-- EXTRACTED INFORMATION follows --
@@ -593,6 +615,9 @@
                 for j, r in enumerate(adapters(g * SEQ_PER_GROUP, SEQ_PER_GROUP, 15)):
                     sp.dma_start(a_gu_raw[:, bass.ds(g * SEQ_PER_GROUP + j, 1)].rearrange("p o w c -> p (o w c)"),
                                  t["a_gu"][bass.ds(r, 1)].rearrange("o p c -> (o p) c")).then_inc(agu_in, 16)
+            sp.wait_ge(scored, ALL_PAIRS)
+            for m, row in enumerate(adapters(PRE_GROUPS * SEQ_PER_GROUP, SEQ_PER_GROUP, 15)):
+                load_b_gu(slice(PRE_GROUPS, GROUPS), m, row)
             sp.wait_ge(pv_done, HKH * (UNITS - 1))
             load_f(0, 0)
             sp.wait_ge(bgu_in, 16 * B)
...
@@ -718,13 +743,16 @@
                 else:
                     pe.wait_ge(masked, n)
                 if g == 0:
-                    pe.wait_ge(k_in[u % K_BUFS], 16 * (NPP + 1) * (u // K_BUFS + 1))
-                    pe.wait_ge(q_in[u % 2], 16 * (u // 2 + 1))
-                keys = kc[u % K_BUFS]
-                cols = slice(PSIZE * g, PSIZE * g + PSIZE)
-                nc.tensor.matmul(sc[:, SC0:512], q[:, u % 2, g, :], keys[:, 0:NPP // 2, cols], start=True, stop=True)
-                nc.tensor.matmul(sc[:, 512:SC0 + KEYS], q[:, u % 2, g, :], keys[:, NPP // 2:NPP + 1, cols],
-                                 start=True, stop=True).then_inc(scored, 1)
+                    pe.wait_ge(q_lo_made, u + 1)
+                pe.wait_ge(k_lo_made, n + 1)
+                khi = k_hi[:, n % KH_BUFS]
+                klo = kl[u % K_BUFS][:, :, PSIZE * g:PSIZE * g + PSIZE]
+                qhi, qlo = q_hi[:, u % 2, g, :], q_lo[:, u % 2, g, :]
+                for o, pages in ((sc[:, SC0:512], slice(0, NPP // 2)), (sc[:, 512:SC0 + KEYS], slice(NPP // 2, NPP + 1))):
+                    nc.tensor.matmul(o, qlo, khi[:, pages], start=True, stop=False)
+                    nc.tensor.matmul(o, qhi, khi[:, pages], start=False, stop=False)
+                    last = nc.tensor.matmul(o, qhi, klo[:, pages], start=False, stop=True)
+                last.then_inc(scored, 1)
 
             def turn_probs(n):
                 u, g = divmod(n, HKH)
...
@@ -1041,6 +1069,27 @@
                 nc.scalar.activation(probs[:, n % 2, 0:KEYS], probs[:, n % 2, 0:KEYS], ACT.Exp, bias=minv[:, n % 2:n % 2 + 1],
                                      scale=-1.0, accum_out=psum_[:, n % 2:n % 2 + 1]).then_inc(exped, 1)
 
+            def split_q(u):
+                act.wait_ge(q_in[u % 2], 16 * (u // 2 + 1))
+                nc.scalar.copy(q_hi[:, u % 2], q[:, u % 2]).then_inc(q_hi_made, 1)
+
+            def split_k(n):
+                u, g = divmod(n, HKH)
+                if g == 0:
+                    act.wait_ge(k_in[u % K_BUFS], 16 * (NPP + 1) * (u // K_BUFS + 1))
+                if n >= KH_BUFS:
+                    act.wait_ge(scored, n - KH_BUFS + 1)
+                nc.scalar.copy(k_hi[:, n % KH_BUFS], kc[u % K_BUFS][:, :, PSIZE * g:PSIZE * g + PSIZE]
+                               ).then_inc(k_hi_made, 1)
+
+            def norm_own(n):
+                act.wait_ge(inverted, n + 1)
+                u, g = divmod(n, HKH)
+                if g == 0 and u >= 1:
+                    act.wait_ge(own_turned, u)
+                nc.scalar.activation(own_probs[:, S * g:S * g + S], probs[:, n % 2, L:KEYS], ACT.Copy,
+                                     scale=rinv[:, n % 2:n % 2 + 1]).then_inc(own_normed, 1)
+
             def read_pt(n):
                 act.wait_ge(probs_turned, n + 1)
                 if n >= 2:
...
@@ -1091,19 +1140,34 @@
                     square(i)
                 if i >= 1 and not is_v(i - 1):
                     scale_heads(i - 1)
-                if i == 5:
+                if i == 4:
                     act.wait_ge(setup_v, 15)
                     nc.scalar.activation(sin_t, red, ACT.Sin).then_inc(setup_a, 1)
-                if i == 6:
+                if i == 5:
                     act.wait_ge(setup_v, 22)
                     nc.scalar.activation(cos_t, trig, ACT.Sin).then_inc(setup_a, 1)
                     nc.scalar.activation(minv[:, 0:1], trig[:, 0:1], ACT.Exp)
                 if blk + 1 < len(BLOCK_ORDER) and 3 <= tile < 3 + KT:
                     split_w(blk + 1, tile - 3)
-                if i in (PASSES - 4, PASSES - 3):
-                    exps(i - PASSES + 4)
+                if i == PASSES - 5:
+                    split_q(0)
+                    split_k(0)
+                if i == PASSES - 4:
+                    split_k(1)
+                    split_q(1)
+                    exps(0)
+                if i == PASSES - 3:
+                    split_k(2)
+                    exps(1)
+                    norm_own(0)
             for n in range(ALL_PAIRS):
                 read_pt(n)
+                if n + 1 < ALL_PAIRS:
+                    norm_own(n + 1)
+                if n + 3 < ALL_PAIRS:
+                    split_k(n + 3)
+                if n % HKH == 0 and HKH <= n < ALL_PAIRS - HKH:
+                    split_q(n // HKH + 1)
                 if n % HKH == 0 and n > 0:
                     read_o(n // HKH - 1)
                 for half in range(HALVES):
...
-- EXTRACTED INFORMATION concluded --
▶ TASK
Wherever the word "enumerate" appears in the data, return the whole line.

▶ TASK ANSWER
                 for j, r in enumerate(adapters(g * SEQ_PER_GROUP, SEQ_PER_GROUP, 15)):
+            for m, row in enumerate(adapters(PRE_GROUPS * SEQ_PER_GROUP, SEQ_PER_GROUP, 15)):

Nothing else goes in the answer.